By anticipating other information that users would likely need, like bus stop information for a destination, I was able to use links to reduce trial and error in users’ navigation during their tour.
I also created a tab layout for the destination view, as an alternative to the accordion above.  Further down the first tab, there is a Further Reading section with books and articles for those who want to learn more about a destination.
This is a Dribbble shot posted by Jamie Syke, the visual designer for this app.  His great work on the visual design gave the released app its consistent, on-brand look and feel.  I encourage you to read what he wrote about the project on Dribbble and give him likes and good comments!
Lastly, here are screenshots of our live app in the App Store.
What was it like to work with me?

Sweetpea Mobile founder Pietro Rea, an iOS developer who formerly worked at Amazon, said this about my work:

"I worked with David on a mobile app project for about three months.
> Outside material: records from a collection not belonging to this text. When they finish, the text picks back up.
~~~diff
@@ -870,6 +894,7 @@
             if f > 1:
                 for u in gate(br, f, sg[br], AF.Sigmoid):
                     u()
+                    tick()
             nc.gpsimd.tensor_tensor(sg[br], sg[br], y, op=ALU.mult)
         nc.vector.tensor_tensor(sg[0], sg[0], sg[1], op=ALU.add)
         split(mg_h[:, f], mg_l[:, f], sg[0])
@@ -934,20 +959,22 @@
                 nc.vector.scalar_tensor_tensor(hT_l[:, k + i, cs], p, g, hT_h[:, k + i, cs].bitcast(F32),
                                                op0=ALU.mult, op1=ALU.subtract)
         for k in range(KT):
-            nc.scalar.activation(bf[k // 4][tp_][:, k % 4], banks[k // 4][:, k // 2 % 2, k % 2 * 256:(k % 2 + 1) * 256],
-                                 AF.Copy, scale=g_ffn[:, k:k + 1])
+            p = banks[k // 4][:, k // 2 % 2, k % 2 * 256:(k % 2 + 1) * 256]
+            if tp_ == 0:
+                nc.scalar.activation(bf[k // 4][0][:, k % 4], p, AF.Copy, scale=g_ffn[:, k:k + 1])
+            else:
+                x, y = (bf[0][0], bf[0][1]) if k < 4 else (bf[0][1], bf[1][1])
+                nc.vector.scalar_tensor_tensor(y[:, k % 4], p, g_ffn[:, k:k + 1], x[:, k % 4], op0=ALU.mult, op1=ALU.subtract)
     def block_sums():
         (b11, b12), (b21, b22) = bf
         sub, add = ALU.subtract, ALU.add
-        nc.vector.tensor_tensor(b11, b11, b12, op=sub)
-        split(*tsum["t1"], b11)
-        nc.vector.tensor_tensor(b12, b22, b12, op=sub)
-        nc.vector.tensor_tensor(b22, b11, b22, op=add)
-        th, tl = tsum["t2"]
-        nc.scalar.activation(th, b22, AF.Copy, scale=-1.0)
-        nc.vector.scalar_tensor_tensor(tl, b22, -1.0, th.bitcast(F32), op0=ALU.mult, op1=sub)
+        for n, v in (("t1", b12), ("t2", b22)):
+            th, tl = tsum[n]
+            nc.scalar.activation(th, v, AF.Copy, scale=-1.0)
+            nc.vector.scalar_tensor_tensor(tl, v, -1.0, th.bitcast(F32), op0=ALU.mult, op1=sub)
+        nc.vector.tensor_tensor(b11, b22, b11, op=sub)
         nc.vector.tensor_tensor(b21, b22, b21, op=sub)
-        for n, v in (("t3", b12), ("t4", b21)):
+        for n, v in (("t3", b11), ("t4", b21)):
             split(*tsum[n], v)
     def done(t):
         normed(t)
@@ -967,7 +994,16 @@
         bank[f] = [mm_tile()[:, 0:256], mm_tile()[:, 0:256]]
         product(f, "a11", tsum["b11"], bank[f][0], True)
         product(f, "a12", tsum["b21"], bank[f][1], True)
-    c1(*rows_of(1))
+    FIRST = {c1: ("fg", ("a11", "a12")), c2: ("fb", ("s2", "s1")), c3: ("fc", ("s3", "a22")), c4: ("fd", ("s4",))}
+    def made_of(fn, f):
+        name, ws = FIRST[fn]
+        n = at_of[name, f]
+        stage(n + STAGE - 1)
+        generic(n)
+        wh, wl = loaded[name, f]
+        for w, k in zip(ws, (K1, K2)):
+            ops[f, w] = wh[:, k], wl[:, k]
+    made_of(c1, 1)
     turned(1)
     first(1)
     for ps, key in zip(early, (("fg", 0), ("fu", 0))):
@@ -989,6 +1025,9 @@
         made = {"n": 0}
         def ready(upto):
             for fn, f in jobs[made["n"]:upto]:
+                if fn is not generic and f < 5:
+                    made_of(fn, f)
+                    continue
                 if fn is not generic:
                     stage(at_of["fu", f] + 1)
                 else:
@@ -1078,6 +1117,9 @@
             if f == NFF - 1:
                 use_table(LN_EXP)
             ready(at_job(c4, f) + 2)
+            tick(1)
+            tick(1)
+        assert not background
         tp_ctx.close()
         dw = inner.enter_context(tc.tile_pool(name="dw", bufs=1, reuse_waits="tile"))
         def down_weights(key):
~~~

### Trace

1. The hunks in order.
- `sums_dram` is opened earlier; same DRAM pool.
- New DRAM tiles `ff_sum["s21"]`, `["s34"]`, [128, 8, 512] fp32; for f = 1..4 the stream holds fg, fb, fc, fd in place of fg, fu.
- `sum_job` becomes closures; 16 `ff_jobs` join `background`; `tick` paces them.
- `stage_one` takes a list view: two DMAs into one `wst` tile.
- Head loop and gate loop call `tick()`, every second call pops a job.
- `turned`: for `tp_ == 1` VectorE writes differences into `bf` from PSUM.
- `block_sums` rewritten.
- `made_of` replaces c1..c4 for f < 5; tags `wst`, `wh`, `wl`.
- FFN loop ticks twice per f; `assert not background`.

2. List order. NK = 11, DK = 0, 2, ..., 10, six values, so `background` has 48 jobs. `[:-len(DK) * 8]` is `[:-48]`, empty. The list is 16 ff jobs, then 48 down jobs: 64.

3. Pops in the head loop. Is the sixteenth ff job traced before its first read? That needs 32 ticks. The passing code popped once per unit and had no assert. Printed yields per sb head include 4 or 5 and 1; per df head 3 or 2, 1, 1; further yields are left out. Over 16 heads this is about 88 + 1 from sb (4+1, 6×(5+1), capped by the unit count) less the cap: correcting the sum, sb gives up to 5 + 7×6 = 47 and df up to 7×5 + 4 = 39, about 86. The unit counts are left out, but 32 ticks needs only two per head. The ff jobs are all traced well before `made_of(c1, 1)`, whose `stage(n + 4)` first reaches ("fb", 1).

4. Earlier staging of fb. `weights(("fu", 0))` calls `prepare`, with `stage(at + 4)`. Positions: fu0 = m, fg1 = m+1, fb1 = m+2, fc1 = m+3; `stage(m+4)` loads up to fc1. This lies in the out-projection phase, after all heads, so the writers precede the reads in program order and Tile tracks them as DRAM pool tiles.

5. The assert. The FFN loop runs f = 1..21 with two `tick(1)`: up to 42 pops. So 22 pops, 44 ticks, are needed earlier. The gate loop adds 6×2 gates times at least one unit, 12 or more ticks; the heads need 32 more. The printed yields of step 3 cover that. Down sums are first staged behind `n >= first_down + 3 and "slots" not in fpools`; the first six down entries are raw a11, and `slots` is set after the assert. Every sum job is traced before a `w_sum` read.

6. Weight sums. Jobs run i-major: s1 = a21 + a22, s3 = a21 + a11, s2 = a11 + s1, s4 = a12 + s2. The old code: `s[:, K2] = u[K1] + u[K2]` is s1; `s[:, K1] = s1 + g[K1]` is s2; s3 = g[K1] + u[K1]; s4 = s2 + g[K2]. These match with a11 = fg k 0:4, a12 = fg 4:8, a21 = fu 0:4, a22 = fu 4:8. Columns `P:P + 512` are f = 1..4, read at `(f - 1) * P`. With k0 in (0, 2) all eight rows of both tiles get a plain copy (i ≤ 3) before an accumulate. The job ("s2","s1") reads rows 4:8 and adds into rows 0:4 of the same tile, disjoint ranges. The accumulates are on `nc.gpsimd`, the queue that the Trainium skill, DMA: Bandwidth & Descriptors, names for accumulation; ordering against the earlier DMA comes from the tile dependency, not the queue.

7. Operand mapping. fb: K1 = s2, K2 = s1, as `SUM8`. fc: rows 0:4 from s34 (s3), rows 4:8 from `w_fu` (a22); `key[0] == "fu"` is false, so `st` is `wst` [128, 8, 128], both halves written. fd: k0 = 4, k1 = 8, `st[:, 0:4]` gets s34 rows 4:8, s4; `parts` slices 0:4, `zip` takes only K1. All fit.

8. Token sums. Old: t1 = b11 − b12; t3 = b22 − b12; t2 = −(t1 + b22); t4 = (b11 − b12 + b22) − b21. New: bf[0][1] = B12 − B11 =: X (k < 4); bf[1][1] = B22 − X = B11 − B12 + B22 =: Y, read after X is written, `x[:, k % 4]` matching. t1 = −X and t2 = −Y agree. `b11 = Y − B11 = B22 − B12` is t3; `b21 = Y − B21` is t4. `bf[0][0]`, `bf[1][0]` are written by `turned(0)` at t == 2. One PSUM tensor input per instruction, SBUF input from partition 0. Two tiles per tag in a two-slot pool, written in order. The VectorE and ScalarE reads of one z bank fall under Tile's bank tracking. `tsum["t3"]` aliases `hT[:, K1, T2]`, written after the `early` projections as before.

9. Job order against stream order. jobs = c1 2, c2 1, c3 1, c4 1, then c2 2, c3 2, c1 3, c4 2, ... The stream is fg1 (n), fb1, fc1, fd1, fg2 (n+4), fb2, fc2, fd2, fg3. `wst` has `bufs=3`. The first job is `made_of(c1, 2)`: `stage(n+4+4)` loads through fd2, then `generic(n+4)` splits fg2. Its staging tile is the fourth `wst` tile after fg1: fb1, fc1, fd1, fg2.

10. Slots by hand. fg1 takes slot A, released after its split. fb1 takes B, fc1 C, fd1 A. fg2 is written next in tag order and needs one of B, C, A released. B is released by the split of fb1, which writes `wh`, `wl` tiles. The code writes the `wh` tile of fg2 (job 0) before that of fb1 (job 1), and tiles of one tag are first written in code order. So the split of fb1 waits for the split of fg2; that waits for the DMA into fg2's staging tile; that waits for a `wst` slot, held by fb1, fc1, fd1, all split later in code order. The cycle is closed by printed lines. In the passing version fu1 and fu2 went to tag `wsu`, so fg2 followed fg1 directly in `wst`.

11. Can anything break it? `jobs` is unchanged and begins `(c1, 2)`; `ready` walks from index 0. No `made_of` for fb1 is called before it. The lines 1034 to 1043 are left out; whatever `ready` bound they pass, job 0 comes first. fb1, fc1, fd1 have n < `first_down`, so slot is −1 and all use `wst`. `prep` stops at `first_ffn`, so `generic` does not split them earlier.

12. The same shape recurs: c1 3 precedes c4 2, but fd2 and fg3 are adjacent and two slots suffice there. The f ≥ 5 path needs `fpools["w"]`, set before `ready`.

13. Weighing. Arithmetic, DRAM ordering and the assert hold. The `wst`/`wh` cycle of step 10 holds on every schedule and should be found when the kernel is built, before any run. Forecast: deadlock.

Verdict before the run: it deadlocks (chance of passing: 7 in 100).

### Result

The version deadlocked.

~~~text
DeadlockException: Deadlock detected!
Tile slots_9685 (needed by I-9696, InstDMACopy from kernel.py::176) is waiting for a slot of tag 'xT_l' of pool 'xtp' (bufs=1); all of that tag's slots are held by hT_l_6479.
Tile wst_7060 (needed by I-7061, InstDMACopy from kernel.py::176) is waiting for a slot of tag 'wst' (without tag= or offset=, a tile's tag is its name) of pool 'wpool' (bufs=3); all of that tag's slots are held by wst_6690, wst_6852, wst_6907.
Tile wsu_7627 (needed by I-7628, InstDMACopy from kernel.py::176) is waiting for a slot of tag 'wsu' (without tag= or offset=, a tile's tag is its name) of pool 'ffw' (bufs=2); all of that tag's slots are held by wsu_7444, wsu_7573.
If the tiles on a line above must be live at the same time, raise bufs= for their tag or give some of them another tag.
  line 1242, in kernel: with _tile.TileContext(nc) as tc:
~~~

He impressed me so much with his extensive knowledge of mobile UX, his strong work ethic and his professionalism that I decided to work with him exclusively on all UX-related projects going forward. 

“I’ve worked with many UX professionals over the span of my career, but I've never worked with anyone as talented or reliable as David. One thing that sets David apart is the fact that he has a software development background. As a software developer myself, that meant that I didn't have to explain basic things like what a server is or what an API does and we could directly dive right into the product.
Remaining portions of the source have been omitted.